In a Feb. 28 Accuracy in Media article endeavoring to paint Franklin Roosevelt as a racist, Accuracy in Academia (an AIM sister group) executive director Malcolm Kline misleads about Supreme Court Justice Hugo Black's Ku Klux Klan ties:

To top it all off, Roosevelt was the first president to put a Klansman on the U. S. Supreme Court-a move that Woodrow Wilson is never known to have contemplated. Although FDR proclaimed ignorance of this colorful aspect of Hugo Black's past when asked about it in the 1930s, the justice himself offered a far different recollection in a 1968 memo.

"President Roosevelt, when I went up to lunch with him, told me there was not reason for my worrying about my having been a member of the Ku Klux Klan," Justice Black remembered. "He said that some of his best friends and supporters he had in the state of Georgia were strong members of that organization."

"He never, in any way, by word or attitude, indicated any doubt about my having been in the Klan, nor did he indicate any criticism of me for having been a member of that organization," Black wrote. "The rumors and statements to the contrary are wrong."

Now there's a twist on the old "some of my best friends are..." dodge of charges of racial prejudice.
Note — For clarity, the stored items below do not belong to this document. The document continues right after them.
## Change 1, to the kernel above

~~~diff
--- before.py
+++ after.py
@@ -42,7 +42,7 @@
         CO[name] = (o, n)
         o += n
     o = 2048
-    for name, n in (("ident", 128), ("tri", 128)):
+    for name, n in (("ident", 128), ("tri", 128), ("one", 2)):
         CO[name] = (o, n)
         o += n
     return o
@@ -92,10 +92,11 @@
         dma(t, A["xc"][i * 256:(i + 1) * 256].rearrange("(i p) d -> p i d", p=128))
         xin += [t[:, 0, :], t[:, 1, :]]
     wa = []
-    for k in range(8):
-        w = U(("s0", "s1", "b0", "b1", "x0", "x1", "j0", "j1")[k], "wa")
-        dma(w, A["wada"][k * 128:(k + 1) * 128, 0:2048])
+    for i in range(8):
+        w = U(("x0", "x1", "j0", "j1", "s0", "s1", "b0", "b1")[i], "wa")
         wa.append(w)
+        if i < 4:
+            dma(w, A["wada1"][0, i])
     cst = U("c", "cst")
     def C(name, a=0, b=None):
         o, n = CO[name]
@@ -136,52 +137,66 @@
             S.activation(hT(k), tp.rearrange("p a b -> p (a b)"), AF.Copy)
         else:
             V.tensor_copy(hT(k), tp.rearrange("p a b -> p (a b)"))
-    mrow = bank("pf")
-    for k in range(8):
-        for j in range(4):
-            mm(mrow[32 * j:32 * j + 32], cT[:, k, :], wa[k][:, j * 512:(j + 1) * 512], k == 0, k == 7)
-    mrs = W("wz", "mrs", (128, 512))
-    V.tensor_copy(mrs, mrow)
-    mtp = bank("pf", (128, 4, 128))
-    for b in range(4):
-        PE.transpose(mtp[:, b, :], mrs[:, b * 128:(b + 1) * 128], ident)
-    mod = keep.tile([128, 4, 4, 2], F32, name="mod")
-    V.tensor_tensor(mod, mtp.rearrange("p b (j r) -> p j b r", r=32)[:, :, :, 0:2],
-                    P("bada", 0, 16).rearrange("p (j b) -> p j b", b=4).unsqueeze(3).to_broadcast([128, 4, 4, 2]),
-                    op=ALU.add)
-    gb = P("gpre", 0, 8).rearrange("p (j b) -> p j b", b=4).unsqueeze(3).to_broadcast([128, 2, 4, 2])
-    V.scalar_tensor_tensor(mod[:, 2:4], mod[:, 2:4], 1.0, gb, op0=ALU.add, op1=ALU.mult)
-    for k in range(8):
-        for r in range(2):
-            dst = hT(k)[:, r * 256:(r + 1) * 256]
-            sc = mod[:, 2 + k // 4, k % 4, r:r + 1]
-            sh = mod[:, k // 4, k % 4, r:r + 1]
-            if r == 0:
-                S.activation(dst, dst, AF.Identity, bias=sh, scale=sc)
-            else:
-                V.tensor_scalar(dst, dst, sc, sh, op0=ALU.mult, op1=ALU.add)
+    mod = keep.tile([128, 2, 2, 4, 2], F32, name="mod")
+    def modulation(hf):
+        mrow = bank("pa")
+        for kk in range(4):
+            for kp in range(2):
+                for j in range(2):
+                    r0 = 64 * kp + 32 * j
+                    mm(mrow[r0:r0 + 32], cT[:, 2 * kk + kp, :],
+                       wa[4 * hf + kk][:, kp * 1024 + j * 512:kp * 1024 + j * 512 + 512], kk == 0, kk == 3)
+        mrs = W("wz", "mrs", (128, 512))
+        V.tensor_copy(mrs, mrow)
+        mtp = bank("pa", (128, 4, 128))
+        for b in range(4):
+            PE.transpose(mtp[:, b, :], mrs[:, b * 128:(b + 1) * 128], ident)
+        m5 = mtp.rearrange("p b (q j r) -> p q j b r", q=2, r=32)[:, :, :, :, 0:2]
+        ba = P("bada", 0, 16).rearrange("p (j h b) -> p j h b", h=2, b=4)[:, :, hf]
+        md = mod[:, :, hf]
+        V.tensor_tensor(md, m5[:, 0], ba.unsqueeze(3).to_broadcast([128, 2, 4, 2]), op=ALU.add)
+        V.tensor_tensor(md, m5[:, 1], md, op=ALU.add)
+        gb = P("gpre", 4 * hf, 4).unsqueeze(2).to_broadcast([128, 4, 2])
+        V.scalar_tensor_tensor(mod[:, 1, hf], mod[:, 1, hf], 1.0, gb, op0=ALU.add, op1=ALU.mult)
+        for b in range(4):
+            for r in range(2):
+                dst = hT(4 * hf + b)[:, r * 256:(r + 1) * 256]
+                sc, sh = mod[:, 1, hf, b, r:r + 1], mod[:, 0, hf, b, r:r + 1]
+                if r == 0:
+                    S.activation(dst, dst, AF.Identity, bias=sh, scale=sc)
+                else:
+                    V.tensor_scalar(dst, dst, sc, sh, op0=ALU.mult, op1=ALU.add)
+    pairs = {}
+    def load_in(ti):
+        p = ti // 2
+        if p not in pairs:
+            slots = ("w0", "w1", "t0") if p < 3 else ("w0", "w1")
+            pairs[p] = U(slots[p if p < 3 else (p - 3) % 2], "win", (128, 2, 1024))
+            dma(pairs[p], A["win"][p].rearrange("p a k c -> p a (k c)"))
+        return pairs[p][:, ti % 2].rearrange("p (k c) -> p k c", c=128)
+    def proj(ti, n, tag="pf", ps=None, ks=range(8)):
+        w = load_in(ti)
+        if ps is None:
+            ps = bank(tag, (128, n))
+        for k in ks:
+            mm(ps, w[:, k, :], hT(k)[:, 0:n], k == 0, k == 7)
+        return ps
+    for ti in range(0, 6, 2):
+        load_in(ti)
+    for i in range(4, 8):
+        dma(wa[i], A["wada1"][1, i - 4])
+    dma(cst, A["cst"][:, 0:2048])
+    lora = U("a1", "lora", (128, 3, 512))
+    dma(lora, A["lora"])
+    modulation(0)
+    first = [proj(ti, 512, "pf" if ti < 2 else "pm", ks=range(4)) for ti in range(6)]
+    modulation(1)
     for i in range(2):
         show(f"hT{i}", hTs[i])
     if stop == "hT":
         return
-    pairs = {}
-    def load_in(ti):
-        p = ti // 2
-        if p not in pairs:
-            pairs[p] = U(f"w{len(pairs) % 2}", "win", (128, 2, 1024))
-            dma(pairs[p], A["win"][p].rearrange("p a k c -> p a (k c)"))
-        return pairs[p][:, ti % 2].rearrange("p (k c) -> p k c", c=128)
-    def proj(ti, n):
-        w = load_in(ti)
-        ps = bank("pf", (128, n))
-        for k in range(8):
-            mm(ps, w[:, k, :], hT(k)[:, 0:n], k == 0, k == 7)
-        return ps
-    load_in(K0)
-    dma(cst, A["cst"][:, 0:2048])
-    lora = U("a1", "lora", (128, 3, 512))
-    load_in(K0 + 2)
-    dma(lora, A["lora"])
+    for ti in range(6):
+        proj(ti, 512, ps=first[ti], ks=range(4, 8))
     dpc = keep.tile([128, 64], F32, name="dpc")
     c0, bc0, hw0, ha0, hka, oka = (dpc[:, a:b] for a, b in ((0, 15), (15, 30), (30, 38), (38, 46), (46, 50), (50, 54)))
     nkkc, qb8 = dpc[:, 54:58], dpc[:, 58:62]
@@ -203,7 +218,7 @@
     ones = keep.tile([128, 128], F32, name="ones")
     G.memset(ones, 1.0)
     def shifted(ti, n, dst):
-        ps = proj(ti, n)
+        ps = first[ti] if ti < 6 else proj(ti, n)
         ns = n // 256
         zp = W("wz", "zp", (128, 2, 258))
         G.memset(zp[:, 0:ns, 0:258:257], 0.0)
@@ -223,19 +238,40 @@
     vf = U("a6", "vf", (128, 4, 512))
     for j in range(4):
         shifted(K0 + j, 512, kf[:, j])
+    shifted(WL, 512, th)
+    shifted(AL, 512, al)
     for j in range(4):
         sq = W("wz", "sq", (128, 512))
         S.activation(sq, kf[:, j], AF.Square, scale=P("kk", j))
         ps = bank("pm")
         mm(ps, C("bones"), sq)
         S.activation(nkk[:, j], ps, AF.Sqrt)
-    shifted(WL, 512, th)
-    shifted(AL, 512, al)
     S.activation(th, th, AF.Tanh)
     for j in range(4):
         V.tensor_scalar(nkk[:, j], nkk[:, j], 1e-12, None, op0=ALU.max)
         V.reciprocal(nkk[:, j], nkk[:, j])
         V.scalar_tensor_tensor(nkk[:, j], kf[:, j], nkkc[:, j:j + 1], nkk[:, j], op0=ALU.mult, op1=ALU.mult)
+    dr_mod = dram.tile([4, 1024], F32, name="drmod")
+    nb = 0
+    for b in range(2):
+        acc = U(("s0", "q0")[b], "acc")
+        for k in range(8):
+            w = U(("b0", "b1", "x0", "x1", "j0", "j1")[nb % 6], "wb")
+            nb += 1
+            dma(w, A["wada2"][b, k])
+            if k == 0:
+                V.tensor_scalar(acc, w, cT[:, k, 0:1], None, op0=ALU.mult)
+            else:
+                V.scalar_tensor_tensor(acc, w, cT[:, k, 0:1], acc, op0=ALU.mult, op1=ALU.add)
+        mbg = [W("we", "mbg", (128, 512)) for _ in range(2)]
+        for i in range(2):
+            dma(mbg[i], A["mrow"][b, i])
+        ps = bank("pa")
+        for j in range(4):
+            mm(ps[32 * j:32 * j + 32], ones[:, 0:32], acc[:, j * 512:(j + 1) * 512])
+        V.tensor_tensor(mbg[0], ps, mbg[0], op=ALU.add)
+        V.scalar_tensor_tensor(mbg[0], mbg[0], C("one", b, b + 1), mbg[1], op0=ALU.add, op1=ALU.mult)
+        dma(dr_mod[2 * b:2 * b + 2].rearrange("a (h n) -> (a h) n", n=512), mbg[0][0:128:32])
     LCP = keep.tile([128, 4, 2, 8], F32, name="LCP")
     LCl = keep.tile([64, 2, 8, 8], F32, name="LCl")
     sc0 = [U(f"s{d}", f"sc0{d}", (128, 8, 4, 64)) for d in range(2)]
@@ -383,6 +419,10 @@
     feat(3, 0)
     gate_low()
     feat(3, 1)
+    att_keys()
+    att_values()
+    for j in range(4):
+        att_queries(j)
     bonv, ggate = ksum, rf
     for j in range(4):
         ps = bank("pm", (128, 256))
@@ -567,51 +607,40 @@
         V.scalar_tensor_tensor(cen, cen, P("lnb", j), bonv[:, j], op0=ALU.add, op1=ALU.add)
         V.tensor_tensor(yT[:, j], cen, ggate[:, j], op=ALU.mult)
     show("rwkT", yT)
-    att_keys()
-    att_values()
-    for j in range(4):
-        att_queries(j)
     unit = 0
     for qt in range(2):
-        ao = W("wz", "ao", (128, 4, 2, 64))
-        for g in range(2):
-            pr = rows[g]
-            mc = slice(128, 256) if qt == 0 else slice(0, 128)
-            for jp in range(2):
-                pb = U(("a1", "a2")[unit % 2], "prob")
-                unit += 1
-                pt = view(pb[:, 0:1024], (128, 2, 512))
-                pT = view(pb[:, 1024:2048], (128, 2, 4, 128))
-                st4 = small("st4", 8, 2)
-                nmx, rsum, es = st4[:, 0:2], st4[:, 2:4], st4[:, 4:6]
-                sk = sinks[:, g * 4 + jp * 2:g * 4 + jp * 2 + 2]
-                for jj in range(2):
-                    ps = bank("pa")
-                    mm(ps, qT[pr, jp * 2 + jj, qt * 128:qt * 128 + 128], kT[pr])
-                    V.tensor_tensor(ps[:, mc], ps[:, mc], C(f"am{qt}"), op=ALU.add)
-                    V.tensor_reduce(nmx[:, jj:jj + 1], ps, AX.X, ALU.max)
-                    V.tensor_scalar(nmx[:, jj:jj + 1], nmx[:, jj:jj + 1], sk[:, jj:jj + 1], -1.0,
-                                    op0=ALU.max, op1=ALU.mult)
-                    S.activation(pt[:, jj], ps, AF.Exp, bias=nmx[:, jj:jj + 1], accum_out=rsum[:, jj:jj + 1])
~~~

Don't expect this chapter in Black History to be taught in many classrooms or lecture halls anytime soon, in February or any other month.

As we've noted, evidence suggests that Black was a member of the Klan for a couple of years in the 1920s -- when the Klan was undergoing a resurgence by expanding its targets to Catholics, Jews and foreigners -- out of a combination of political expediency and anti-Catholic animus, not out of racist sympathies. Kline curiously fails to mention Black's record of championing civil rights, presumably because it would interfere with his narrative.

Kline followed up with a Feb. 29 article -- like the first, regurgitated from Bruce Bartlett's guilt-by-association book "Wrong On Race: The Democratic Party's Buried Past" -- branding Woodrow Wilson as a racist. Nowhere does Kline offer evidence that Wilson or Roosevelt (or Black, for that matter) were any more extreme in their racial views than that of the general white population in the United States at the time.

Isn't a group called Accuracy in Academia supposed to care about, you know, accuracy in academia instead of rehashing conservative talking points?